Second mother testifies in Farr trial
In some of the David Farr trial's most graphic testimony to date, the mother of the second alleged victim described in detail Wednesday her son's report of sexual assault.
What she told jurors allegedly happened to her son is tantamount to rape.
Prosecutors in the case spent a significant portion of that mother's testimony going over the exact words her son used to describe Farr's instances of alleged molestation. Defense attorneys spent an almost equal amount of time trying to prove those words were the product of leading questions and a small town's rumor mill.
Farr, 37, is accused of molesting five boys between the ages of 2 and 4.
The alleged victim's mother testified that she began to question her son after she noticed that the nightmares he started having a few months earlier were getting worse. There were some nights where she found him standing up in bed or kicking the wall and screaming, she told the jury.
In addition, her son began crying when it was time to go to school and became afraid of the basement, she said.
While the witness did admit there were other factors in her son's life - such as a new sibling - that could cause behavioral changes, none of them were anything more than "normal," she said.
Faced with this change in her son's demeanor, the alleged victim's mother sat him down and asked him if anybody had ever "hurt his body." Her son responded that Farr did hurt him sexually, she testified. A series of other alleged assaults, one of which was basically rape, came out over the next few months in response to more questions and some volunteered information from her son, the mother told the jury.
The alleged victim's mother also testified to a strange but uncorroborated encounter with the defendant shortly after he was suspended from his position as administrator of Children's House Montessori School in Whitefish. When she recognized Farr in a local grocery store, the defendant put down his shopping basket and walked directly out the door. The mother had not heard other mothers at the school talking about Farr's alleged assaults and did not know he had been suspended at that time, she said.
Defense attorney Phyllis Quatman countered this testimony by examining how a net of rumors may have affected the mother's ability to accurately report her son's alleged molestation.
Quatman also asked the mother how it was possible for an entire month to pass before she learned that Farr had been dismissed for alleged sexual abuse and took time to outline that mother's relationships to other mothers connected to the case.
The defense's cross-examination of this mother may be continued today.
Jurors also heard testimony Wednesday from an expert witness called by the prosecution.
Wendy Dutton, out of Phoenix, testified that it is difficult for young children to answer extremely open-ended questions, and that young children are more likely to acquiesce to a stranger asking leading questions than to their mothers asking leading questions.
She also told jurors that the intrusiveness of a sexual assault does not have any sort of relationship with a delay in the report of that abuse.
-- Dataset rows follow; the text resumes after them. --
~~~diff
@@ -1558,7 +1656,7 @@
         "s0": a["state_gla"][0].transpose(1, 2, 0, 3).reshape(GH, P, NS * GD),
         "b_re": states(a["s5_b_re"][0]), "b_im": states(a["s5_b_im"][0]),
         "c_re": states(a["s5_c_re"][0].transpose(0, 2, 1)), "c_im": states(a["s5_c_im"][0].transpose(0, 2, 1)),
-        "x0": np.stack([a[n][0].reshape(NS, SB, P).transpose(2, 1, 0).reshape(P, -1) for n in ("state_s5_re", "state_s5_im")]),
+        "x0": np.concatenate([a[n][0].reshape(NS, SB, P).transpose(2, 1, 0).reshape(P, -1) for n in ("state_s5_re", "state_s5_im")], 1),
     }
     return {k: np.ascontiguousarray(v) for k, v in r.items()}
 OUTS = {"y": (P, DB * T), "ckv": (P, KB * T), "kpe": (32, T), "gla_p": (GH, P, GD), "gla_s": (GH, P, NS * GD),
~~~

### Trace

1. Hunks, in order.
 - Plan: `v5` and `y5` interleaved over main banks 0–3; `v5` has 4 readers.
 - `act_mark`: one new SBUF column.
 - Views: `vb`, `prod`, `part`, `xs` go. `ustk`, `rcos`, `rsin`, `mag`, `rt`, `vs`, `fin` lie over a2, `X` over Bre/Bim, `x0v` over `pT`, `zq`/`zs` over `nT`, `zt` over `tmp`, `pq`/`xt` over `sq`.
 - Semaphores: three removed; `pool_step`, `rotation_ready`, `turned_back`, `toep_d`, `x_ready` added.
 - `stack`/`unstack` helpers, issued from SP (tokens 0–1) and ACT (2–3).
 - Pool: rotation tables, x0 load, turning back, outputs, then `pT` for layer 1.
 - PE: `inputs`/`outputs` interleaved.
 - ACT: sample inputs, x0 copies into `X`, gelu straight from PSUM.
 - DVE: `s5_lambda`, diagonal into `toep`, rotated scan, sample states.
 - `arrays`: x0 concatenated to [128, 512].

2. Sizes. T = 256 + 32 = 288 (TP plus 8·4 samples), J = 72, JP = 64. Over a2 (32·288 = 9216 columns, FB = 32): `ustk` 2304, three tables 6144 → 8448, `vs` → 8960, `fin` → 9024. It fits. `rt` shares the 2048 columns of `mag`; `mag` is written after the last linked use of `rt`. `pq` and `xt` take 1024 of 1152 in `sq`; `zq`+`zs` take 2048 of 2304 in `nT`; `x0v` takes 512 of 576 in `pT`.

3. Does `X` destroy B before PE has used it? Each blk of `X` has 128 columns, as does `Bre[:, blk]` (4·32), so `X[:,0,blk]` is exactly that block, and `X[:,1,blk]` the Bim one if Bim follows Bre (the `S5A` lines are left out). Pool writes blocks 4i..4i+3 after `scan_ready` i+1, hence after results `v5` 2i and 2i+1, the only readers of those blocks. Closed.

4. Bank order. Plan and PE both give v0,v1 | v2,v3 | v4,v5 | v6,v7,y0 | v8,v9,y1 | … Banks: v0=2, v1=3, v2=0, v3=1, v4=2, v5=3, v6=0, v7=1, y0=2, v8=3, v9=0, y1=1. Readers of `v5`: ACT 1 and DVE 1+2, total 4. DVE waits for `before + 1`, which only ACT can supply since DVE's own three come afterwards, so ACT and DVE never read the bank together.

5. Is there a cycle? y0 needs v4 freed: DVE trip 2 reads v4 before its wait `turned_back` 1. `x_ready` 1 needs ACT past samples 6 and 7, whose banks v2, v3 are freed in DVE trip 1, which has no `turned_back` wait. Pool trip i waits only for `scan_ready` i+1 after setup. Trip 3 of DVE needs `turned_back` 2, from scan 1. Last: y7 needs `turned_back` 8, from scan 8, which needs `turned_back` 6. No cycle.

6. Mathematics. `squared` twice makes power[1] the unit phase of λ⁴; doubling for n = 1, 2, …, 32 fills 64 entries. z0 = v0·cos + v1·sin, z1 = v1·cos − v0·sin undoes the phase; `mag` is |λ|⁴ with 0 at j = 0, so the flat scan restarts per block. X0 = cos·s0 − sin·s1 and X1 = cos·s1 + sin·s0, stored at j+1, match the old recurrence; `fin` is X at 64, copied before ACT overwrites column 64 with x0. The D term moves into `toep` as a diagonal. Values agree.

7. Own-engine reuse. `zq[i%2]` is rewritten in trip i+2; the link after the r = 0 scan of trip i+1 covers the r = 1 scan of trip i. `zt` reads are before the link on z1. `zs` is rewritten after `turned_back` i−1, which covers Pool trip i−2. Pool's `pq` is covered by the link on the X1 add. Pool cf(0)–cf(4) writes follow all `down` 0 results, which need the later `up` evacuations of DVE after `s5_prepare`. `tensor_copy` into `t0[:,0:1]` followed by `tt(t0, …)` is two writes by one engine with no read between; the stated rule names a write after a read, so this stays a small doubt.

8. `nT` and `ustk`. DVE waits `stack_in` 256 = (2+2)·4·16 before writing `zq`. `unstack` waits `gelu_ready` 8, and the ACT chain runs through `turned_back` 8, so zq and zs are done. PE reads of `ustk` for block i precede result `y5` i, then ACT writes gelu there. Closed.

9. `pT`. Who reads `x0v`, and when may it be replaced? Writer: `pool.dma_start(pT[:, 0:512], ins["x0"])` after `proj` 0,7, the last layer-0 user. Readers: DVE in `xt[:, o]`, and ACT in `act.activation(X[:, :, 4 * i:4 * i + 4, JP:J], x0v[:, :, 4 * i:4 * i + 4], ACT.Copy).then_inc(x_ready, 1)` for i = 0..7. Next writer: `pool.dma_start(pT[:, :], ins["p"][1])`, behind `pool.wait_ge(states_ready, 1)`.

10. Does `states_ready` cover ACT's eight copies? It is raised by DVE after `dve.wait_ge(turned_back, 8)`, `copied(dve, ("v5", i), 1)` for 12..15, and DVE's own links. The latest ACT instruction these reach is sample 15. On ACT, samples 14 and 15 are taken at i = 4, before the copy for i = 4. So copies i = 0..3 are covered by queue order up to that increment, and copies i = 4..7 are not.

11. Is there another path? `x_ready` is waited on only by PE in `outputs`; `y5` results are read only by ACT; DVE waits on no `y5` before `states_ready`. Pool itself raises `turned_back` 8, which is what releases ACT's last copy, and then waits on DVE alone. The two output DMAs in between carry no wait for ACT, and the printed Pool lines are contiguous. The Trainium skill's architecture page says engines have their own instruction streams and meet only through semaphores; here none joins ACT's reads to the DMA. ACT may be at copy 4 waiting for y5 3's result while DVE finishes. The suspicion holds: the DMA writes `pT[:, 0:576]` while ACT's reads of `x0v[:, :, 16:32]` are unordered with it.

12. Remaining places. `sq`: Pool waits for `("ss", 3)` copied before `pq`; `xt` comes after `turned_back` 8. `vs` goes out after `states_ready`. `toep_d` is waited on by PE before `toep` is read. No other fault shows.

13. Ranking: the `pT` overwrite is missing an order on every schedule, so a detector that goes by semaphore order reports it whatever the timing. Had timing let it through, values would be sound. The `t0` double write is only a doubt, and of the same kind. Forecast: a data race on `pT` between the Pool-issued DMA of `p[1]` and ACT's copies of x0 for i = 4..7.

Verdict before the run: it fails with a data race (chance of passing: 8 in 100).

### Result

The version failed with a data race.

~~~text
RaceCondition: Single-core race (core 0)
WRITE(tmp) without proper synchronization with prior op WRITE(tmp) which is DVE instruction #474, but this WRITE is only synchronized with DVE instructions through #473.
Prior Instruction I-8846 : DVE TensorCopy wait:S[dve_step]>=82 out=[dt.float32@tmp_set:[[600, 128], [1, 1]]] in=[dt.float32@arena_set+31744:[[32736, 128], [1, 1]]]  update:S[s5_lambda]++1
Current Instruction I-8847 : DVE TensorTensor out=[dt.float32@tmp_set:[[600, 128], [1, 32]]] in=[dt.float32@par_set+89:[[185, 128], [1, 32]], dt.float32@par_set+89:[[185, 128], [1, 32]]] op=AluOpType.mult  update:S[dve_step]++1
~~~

On cross-examination, Dutton admitted there is very little research on sexual assaults dealing with children younger than 3 and that the only sure way to prove a sexual assault has occurred is with corroborating, especially physical, evidence.
Farr is charged with five counts of felony sexual assault. If convicted of all five counts, he could be sentenced to life or up to 500 years in prison. He was the administrator of Children's House Montessori School from June 2004 to October 2005.
Judge Stewart Stadler, who is presiding over the trial, ruled last March that the alleged victims' mothers will be able to testify in their sons' places under a Montana Supreme Court precedent that allows hearsay evidence in cases involving very young children.